THE PROBLEM: Would you go through the records below and copy each line with the string "precedes"?

[Stored items]

+-------+

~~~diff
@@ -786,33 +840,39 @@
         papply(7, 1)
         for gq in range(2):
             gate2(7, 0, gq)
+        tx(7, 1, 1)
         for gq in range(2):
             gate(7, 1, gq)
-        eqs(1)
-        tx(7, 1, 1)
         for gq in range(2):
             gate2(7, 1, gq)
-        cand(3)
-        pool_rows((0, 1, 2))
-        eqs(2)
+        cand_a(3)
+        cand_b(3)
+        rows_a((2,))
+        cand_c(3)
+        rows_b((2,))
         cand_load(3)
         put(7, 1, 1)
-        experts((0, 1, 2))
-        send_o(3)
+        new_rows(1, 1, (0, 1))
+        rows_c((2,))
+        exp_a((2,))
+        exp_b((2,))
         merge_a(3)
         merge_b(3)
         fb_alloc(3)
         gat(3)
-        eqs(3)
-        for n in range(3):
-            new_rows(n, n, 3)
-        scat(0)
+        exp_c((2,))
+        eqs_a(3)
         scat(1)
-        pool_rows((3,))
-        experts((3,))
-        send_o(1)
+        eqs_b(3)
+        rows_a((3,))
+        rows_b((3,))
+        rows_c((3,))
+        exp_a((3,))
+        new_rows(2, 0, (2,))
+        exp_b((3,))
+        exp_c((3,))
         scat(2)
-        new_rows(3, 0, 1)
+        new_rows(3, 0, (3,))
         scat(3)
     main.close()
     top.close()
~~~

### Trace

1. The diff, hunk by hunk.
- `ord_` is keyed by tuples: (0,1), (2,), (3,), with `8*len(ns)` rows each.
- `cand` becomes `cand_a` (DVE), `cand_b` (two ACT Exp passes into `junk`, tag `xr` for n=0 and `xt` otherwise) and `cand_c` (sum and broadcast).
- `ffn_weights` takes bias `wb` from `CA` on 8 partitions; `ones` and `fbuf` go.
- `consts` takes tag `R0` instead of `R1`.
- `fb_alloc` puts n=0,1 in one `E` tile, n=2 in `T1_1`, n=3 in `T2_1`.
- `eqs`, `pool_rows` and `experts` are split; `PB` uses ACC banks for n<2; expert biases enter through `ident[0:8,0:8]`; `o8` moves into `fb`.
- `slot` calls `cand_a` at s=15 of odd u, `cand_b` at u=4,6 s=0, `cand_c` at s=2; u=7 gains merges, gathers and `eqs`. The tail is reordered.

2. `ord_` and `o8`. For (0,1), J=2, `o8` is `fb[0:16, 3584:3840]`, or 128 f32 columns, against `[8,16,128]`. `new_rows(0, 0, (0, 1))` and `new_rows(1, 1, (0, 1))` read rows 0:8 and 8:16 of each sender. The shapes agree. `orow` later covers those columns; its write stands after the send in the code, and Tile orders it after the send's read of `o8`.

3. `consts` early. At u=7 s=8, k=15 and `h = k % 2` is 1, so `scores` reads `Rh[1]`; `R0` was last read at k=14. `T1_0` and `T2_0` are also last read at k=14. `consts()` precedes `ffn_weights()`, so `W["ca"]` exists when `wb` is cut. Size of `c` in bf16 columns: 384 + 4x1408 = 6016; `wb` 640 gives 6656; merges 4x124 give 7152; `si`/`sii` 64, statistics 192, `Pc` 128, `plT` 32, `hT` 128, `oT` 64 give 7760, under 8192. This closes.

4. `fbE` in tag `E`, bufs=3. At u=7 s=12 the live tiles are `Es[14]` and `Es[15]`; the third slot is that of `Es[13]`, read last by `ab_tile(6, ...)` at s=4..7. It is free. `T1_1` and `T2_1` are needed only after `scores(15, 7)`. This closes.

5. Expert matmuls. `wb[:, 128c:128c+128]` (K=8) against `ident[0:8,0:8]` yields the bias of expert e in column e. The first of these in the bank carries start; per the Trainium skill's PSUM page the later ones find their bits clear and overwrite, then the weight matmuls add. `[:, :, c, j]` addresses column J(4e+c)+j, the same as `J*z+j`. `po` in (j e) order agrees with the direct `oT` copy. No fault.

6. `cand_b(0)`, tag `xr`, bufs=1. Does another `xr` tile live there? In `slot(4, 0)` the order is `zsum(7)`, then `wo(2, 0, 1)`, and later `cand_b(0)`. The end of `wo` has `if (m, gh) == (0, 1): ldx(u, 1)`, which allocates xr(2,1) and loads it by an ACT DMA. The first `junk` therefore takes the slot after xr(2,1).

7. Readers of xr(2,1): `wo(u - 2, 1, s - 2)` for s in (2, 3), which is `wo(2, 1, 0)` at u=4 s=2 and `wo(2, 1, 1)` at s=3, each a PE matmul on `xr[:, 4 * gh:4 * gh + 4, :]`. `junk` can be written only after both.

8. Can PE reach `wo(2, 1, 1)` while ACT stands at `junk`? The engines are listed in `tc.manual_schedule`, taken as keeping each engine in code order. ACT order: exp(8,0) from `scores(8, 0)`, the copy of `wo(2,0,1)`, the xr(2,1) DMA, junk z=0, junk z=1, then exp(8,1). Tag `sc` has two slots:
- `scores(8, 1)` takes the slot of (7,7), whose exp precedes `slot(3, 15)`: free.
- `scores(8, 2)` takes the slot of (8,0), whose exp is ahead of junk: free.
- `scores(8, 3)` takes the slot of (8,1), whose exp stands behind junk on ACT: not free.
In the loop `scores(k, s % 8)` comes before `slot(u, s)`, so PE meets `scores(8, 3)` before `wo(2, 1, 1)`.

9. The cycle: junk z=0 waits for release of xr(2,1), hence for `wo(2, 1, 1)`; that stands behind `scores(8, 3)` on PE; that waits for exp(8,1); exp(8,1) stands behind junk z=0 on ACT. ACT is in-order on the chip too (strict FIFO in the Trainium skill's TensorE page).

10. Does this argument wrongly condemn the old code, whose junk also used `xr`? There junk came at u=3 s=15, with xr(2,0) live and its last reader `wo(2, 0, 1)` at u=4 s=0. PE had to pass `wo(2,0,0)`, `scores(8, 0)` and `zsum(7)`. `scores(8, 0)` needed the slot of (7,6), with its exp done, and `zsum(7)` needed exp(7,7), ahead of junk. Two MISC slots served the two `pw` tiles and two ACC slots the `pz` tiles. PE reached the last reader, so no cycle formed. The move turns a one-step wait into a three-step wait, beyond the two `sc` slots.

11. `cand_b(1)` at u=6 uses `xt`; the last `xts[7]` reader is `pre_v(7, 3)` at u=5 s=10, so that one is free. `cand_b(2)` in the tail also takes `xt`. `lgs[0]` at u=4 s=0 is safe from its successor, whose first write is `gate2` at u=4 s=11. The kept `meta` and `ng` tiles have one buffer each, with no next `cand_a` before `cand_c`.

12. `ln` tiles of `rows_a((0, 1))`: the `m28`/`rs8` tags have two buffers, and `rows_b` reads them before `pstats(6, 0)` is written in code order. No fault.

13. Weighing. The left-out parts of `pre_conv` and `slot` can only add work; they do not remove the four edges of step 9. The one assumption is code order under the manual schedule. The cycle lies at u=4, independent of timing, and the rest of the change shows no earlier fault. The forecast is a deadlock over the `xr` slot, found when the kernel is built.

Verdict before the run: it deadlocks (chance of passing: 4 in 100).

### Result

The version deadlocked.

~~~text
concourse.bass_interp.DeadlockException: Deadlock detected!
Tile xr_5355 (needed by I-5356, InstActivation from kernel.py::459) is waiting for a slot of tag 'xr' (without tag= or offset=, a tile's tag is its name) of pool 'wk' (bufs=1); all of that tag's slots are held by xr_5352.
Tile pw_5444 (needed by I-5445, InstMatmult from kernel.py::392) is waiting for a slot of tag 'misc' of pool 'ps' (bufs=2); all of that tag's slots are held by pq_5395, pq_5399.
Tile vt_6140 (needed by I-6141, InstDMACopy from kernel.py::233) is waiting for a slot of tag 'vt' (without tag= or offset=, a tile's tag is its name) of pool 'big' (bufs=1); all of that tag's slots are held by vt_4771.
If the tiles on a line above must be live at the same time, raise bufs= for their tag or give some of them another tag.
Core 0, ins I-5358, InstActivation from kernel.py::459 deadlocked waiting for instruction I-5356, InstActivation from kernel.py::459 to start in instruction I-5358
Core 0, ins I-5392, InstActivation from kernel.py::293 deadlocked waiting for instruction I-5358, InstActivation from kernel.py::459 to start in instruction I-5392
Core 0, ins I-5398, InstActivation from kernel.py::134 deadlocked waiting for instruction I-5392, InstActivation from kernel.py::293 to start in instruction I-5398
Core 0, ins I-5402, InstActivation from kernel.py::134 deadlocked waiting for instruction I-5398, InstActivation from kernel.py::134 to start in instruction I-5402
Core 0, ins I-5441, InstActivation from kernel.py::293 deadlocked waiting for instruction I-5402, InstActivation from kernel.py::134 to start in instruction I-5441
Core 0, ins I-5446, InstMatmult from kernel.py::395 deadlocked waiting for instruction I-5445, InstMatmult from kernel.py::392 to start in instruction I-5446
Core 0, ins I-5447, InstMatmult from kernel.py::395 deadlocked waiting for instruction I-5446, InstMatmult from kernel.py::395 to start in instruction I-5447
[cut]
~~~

+-------+

RESULT:
3. `consts` early. At u=7 s=8, k=15 and `h = k % 2` is 1, so `scores` reads `Rh[1]`; `R0` was last read at k=14. `T1_0` and `T2_0` are also last read at k=14. `consts()` precedes `ffn_weights()`, so `W["ca"]` exists when `wb` is cut. Size of `c` in bf16 columns: 384 + 4x1408 = 6016; `wb` 640 gives 6656; merges 4x124 give 7152; `si`/`sii` 64, statistics 192, `Pc` 128, `plT` 32, `hT` 128, `oT` 64 give 7760, under 8192. This closes.
- `scores(8, 1)` takes the slot of (7,7), whose exp precedes `slot(3, 15)`: free.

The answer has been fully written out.